Today, Aurora Cannabis has a market cap of around $380 million, while Canopy Growth is worth approximately $600 million. But five years from now, I expect that delta to shrink. Aurora Cannabis will not just catch up to Canopy Growth but will overtake it in valuation. Here's why that could happen.

Aurora Cannabis' business has been moving in the right direction

In recent years, Aurora Cannabis hasn't been a safe company to invest in. But to the credit of CEO Miguel Martin and the company's management team, the cannabis producer has become leaner, its margins have been improving, and it is now even generating positive free cash flow.

The company reported earnings earlier this month, and for the period ending June 30, its net revenue rose by 12% year over year to 83.4 million Canadian dollars ($61 million) Its adjusted earnings before interest, taxes, depreciation, and amortization (EBITDA) also rose by 87% to CA$4.9 million ($3.6 million), while free cash flow came in at a positive CA$6.5 million ($4.8 million). In the prior-year period, this figure was a negative CA$11.7 million (negative $8.6 million).

As Aurora Cannabis expands into more international markets and grows its operations, these numbers are likely to improve. The medical-marijuana segment has better margins than the consumer business, which Aurora has been pivoting away from in recent years, which is why it may not be surprising if the company's top and bottom lines continue to trend in the right direction in the future.

Aurora's improved financial performance is a key reason the stock has risen by more than 45% this year (Canopy Growth is up around 38%), and it could climb even higher over the next five years.

Standing pat and waiting for U.S. legalization may hurt Canopy Growth's valuation

While Aurora has been looking at international markets to expand into, Canopy Growth has remained razor focused on expansion into the U.S. cannabis market. In theory, it's a great opportunity because the U.S. market will be the largest pot market in the world. The only problem is that due to the federal ban on pot, Canopy Growth can't simply expand there.

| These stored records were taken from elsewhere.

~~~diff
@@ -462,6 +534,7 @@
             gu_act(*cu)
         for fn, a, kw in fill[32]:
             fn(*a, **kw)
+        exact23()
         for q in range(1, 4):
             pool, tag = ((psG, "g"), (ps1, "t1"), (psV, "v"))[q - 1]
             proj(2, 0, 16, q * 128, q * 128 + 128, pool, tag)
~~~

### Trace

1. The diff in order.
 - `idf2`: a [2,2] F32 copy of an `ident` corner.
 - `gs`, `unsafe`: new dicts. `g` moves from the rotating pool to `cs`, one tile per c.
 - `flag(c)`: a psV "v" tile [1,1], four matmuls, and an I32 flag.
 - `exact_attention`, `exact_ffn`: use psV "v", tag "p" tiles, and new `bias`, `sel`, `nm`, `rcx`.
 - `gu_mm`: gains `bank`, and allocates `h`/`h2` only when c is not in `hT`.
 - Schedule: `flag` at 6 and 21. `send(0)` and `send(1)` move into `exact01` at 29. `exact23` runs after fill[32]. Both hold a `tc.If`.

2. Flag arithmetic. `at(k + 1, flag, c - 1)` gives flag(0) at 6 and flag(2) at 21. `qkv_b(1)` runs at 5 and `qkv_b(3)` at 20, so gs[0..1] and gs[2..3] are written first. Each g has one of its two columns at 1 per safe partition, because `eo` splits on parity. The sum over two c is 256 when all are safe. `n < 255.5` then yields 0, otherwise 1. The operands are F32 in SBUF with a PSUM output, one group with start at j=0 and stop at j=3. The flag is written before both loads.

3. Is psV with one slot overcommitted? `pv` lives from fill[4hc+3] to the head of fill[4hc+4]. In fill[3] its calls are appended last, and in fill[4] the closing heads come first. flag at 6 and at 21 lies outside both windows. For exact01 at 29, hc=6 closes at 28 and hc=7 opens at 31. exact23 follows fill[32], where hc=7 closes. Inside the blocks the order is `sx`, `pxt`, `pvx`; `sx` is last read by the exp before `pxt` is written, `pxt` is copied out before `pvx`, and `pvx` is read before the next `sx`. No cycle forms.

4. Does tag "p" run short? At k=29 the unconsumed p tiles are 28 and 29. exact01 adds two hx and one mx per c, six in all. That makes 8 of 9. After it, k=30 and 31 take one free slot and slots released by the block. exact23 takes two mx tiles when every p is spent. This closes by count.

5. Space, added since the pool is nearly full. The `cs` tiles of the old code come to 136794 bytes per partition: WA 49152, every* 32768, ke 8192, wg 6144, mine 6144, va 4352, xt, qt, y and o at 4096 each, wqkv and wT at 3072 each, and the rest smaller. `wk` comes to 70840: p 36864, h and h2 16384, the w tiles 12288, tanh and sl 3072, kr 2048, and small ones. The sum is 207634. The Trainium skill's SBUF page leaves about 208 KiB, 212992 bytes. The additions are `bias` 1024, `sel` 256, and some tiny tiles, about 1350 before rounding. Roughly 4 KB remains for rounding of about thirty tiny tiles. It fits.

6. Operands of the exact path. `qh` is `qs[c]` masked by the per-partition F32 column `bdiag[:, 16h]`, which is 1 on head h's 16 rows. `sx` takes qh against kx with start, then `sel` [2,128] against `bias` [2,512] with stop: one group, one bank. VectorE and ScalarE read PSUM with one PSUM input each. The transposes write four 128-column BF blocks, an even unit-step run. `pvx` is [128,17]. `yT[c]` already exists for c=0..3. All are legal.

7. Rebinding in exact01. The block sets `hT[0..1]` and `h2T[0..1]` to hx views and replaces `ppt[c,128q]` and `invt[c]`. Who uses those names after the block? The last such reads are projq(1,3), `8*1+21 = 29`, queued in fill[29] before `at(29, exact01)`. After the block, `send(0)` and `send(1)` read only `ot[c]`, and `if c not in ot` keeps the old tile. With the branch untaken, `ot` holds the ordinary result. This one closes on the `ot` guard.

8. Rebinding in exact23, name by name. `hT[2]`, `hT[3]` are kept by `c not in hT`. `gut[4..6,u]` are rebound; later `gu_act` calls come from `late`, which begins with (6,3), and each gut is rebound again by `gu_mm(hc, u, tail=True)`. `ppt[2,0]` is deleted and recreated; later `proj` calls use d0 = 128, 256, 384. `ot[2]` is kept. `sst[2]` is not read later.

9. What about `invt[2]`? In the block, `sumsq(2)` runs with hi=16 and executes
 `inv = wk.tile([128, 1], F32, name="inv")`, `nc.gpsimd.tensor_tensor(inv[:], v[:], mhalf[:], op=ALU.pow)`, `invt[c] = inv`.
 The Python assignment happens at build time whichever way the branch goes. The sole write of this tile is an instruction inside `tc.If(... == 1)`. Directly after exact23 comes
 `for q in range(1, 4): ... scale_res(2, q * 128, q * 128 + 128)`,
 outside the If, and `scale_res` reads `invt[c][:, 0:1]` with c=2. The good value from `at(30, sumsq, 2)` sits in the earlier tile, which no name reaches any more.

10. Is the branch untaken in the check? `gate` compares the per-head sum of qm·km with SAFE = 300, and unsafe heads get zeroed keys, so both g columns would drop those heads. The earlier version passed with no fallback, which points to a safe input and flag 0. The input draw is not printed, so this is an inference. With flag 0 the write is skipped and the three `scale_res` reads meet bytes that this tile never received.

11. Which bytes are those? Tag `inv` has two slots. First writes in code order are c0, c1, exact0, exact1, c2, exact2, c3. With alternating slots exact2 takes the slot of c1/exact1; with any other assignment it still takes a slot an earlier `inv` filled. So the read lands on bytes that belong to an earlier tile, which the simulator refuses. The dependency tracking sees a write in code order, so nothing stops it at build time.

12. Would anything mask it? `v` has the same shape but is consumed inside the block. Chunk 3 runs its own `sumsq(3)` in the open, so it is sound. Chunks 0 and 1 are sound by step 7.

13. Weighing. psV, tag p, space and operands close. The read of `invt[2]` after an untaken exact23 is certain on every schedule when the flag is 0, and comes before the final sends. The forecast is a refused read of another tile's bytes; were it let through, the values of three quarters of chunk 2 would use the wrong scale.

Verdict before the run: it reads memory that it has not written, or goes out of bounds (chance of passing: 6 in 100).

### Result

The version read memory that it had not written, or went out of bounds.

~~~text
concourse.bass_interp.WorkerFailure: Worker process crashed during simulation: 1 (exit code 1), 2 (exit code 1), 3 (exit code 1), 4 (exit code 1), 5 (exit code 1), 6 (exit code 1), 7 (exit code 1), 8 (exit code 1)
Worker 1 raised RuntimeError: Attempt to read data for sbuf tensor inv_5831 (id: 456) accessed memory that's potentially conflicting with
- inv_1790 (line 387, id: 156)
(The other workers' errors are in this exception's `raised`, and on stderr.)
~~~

Canopy Growth has been slimming down its operations to reduce cash burn and costs. But its sales have declined 15% as a result of that to CA$75.8 million ($55.5 million) for the period ending June 30. And despite its efforts, it's still struggling with profitability and cash flow. In its most recent quarterly report, its adjusted EBITDA was a negative CA$5.3 million (negative $3.9 million) versus a loss of CA$23 million ($16.6 million) in the prior-year period. While that has improved on a year-over-year basis, investors may have been expecting better results by now. Meanwhile, the company's free cash flow was a negative CA$55.7 million (negative $40.8 million) during the period.